もしあの時、私や兄弟が「一人暮らしだと心配だから病院に入院してもらっていた方が安心」というエゴの気持ちで、父が入院する事になったなら、父は残り僅かな人生を望めぬまま生きることになっていたでしょう。
そして、りゅうにとって素晴らしい飼い主さんとの出会いも無かったでしょう。
どちらに選択したらいいか迷う時は「それが愛に基づくもので、望むこと」を最優先に考えれば、答えが出ると思います。
高次元の存在達は色々なサインを出してサポートをして下さっていますが、時々聞いても回答をもらえません。
そういう時は「自分で答えが出せるよ」と言われているのです。
お願いして何でも答えてもらったら、自分で成長する意味が無くなってしまうので、その人に必要な事だけを教えて、陰ながら見守っているのです。
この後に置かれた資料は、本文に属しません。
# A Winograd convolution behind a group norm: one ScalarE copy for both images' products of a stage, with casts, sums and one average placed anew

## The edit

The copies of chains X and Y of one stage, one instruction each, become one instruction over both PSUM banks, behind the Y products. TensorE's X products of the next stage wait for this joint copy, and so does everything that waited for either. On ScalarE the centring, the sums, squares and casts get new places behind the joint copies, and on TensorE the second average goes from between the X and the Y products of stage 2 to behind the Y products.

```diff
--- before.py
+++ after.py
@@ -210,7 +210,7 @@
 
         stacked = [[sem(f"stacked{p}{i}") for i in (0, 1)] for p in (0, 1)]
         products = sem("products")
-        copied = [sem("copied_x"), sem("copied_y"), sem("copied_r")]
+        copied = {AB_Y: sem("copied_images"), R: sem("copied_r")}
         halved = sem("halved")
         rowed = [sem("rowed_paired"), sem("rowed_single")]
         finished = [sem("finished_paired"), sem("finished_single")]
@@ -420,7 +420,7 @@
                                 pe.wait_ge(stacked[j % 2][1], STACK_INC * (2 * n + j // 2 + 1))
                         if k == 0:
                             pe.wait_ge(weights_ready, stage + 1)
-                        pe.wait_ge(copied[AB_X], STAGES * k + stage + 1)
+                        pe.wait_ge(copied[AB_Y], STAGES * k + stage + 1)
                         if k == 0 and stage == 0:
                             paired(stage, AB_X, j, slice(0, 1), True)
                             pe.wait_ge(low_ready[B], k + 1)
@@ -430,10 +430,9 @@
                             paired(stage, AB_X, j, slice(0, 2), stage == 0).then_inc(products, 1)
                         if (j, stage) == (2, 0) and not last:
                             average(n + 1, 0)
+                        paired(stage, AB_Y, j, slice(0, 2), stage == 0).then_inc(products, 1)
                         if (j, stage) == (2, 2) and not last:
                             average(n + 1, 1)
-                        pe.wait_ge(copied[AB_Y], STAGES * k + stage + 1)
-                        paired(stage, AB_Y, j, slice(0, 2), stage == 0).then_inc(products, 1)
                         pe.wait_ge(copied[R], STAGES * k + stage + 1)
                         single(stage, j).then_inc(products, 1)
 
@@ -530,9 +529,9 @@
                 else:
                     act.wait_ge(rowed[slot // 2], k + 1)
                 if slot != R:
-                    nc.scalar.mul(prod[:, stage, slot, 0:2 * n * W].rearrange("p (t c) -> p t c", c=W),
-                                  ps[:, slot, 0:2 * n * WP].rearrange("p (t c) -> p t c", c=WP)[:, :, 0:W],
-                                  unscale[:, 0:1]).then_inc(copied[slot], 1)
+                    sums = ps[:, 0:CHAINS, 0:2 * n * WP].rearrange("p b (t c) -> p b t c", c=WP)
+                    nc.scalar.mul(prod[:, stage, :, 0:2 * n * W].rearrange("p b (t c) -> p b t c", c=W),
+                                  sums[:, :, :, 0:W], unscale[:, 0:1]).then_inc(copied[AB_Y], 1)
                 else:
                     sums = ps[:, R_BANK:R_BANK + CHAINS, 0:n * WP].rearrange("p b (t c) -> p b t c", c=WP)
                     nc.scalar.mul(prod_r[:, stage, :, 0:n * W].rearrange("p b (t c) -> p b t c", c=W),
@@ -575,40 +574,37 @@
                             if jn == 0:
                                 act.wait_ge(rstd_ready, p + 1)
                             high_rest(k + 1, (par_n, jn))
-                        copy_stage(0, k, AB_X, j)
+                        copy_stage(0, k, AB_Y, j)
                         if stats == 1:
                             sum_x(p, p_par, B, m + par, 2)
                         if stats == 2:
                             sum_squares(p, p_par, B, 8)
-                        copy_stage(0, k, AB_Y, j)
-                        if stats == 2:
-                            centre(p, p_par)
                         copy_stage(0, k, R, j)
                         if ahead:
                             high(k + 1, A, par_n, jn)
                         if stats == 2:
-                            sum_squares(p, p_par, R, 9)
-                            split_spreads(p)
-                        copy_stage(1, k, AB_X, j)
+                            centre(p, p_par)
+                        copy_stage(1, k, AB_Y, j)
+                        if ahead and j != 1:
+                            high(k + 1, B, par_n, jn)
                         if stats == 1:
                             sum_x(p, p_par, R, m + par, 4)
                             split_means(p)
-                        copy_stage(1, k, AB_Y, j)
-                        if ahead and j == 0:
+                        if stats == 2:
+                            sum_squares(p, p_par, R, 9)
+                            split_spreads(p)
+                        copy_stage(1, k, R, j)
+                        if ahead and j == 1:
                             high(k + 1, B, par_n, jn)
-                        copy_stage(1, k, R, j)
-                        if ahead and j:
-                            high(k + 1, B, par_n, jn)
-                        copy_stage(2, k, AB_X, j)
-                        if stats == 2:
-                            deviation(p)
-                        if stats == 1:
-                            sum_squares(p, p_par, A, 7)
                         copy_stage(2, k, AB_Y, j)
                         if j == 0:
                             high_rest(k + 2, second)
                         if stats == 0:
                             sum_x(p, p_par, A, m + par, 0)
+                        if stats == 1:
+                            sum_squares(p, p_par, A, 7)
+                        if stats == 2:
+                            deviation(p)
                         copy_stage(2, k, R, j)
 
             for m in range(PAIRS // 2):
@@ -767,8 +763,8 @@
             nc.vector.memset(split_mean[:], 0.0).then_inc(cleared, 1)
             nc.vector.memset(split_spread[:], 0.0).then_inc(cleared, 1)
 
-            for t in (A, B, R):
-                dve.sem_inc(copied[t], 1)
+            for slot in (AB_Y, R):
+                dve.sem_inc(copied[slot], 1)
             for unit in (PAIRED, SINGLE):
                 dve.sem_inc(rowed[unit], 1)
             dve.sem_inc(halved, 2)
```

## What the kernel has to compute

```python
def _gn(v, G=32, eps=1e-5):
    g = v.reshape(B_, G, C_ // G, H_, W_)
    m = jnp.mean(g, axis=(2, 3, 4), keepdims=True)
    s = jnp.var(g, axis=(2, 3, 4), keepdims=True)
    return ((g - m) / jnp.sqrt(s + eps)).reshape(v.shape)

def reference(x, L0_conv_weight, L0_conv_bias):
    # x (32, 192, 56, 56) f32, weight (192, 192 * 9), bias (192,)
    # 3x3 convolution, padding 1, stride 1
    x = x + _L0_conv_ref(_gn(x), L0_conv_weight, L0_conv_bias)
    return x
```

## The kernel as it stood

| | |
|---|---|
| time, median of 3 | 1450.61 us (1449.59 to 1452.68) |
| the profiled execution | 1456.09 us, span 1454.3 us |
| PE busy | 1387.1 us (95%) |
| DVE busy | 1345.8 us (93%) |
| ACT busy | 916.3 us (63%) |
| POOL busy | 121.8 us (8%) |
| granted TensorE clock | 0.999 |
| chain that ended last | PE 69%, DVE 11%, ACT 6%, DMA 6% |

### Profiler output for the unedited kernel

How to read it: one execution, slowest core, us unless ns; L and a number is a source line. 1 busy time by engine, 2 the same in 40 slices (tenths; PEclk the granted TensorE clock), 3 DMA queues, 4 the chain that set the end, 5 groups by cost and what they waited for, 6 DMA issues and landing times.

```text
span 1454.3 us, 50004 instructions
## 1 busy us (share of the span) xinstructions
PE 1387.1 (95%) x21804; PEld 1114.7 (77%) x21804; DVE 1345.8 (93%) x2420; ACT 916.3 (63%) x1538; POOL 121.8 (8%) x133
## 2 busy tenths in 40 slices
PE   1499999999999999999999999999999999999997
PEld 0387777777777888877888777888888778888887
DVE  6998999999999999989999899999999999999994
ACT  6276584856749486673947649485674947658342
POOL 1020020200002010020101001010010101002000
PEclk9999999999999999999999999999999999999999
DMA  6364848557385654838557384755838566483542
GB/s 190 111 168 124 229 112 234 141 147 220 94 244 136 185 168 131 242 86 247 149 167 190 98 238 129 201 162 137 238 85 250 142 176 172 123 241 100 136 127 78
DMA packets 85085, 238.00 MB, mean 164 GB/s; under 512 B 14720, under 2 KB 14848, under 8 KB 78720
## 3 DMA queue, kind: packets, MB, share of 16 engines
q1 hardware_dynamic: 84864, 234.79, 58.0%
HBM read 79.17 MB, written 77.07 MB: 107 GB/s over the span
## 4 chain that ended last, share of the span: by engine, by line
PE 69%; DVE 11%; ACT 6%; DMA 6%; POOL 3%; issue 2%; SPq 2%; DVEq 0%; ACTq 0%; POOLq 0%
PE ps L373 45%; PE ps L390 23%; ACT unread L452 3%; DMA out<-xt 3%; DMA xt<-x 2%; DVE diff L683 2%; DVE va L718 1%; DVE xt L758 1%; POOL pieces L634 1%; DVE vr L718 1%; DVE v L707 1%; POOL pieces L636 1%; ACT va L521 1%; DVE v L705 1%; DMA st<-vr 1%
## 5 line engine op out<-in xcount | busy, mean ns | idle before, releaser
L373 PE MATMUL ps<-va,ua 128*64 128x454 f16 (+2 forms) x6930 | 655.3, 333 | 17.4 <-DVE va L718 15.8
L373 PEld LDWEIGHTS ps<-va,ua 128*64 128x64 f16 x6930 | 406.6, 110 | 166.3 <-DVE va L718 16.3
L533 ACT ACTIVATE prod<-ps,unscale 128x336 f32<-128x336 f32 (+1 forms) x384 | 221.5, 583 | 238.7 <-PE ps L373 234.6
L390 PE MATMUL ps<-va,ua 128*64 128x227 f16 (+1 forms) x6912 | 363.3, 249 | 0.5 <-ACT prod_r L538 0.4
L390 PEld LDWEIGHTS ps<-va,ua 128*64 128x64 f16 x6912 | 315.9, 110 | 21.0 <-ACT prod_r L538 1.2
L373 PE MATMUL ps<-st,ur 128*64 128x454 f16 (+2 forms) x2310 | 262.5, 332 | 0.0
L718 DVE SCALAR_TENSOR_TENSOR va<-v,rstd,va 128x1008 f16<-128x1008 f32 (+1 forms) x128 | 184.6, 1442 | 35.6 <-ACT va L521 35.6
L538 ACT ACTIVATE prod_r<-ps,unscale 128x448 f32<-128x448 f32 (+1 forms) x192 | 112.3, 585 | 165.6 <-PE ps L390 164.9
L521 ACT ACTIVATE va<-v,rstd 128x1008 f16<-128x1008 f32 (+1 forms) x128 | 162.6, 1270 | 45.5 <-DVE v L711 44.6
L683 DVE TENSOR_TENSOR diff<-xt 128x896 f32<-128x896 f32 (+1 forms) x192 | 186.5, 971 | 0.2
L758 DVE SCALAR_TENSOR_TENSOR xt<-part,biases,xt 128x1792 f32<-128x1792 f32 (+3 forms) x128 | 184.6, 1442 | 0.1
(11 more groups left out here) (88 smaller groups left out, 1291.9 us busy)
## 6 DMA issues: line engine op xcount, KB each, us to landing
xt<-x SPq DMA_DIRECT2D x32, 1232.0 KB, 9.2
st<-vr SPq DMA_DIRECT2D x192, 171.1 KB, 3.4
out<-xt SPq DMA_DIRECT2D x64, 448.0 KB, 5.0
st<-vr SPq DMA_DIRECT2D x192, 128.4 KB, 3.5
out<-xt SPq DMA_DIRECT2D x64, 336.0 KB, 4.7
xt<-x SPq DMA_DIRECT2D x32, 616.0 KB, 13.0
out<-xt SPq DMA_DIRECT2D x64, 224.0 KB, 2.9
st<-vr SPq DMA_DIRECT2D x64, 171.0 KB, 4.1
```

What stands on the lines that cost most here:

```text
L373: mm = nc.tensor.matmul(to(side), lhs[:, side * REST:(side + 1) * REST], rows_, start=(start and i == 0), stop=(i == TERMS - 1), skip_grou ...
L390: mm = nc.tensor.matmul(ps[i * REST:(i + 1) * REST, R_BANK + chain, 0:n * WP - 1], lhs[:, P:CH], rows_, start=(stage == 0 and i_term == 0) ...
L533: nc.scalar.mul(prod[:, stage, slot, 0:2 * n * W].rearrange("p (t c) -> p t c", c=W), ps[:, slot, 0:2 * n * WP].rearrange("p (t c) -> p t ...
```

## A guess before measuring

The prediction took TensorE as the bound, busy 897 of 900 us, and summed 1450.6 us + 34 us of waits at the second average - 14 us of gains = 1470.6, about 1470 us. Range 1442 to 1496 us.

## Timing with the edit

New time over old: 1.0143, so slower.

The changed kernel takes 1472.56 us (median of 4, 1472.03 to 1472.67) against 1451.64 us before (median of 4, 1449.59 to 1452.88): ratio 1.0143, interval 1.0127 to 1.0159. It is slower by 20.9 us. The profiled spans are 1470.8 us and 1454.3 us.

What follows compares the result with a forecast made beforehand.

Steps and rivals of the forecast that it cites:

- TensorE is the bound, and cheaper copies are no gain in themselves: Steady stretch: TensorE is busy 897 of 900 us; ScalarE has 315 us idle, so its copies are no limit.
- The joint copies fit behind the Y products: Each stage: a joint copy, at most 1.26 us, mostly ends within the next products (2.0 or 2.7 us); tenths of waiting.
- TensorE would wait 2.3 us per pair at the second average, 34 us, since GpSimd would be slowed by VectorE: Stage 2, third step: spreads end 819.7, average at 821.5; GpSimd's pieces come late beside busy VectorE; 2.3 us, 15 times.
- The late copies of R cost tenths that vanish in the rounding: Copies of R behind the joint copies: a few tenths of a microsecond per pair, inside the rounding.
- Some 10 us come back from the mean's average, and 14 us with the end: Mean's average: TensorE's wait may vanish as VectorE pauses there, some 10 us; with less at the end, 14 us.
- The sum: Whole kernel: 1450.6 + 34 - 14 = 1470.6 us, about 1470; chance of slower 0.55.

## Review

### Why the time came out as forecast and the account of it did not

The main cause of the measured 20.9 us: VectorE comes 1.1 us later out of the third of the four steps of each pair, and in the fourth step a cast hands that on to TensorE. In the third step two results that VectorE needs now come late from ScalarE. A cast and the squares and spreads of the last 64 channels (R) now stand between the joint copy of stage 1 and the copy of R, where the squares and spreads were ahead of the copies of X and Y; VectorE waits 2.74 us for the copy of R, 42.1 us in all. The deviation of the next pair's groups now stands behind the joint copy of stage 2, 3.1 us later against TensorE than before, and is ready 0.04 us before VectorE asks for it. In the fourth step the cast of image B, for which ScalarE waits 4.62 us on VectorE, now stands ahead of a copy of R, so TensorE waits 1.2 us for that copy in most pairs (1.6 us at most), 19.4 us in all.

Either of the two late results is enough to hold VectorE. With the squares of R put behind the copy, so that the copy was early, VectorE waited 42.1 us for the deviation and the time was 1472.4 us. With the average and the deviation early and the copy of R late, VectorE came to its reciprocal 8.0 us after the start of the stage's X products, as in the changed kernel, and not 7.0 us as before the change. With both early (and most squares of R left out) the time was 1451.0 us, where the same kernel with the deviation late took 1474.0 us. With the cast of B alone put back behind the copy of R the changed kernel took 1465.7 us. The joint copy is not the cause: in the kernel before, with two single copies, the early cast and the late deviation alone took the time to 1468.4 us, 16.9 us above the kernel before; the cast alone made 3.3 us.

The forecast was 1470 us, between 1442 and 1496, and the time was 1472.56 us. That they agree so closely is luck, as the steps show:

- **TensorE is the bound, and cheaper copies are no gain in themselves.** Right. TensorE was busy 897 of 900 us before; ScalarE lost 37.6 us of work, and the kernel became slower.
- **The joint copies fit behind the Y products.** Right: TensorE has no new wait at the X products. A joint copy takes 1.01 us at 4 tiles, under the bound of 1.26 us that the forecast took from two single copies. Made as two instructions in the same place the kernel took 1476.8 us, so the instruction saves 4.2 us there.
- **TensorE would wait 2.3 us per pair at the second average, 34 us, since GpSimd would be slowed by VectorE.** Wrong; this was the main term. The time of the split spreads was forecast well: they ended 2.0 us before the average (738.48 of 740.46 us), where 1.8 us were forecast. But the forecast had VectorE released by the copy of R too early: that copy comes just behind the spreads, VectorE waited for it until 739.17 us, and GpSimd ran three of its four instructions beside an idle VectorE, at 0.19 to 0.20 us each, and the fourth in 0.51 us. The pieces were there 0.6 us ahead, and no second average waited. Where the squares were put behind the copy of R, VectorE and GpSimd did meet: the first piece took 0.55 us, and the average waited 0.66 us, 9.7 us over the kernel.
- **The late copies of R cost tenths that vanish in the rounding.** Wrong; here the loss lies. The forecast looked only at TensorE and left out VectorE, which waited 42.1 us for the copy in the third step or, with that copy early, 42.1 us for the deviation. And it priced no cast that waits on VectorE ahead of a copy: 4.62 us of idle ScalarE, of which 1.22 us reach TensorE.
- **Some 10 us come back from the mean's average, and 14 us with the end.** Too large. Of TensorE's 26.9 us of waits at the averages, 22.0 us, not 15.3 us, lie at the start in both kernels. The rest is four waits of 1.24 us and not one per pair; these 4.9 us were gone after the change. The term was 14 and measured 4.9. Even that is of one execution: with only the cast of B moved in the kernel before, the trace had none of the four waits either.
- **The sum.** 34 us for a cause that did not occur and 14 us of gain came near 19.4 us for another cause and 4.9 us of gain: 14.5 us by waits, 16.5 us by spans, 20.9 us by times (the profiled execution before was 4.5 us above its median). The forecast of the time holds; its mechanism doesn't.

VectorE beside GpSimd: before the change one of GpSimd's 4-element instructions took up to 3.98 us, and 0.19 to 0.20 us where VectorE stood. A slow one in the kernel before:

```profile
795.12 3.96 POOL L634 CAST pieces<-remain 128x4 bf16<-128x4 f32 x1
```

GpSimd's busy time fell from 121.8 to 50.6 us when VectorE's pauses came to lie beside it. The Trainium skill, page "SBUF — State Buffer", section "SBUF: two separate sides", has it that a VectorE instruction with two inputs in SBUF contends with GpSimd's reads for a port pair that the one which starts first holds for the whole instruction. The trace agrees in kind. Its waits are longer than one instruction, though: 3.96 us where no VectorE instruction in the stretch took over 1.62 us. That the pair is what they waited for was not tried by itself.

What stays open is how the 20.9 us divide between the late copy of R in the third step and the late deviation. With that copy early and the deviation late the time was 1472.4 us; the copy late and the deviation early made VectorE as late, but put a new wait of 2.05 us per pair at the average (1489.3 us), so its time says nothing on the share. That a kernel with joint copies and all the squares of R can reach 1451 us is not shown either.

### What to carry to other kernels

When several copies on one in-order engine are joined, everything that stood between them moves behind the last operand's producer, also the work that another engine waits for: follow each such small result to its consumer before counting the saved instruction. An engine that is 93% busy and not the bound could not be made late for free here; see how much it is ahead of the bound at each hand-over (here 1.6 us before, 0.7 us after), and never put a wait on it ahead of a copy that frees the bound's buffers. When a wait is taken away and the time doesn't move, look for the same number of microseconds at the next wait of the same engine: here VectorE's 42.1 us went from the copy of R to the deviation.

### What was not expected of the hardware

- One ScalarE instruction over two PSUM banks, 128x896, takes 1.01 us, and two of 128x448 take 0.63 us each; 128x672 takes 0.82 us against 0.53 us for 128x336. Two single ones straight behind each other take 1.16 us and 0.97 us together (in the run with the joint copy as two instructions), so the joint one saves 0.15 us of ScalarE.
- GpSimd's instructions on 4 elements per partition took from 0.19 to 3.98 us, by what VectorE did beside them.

例えその時、理解に苦しむことが起きても、後でその意味が分かったり、何かに気付く事があります。その1つ1つを越えて行くことで、私達の中心にある光が輝き出し、本来の自分へと近づいて行けるのでしょう。
いつも高次元の存在達がサポートしてくれているので、恐れる必要はない!って事です。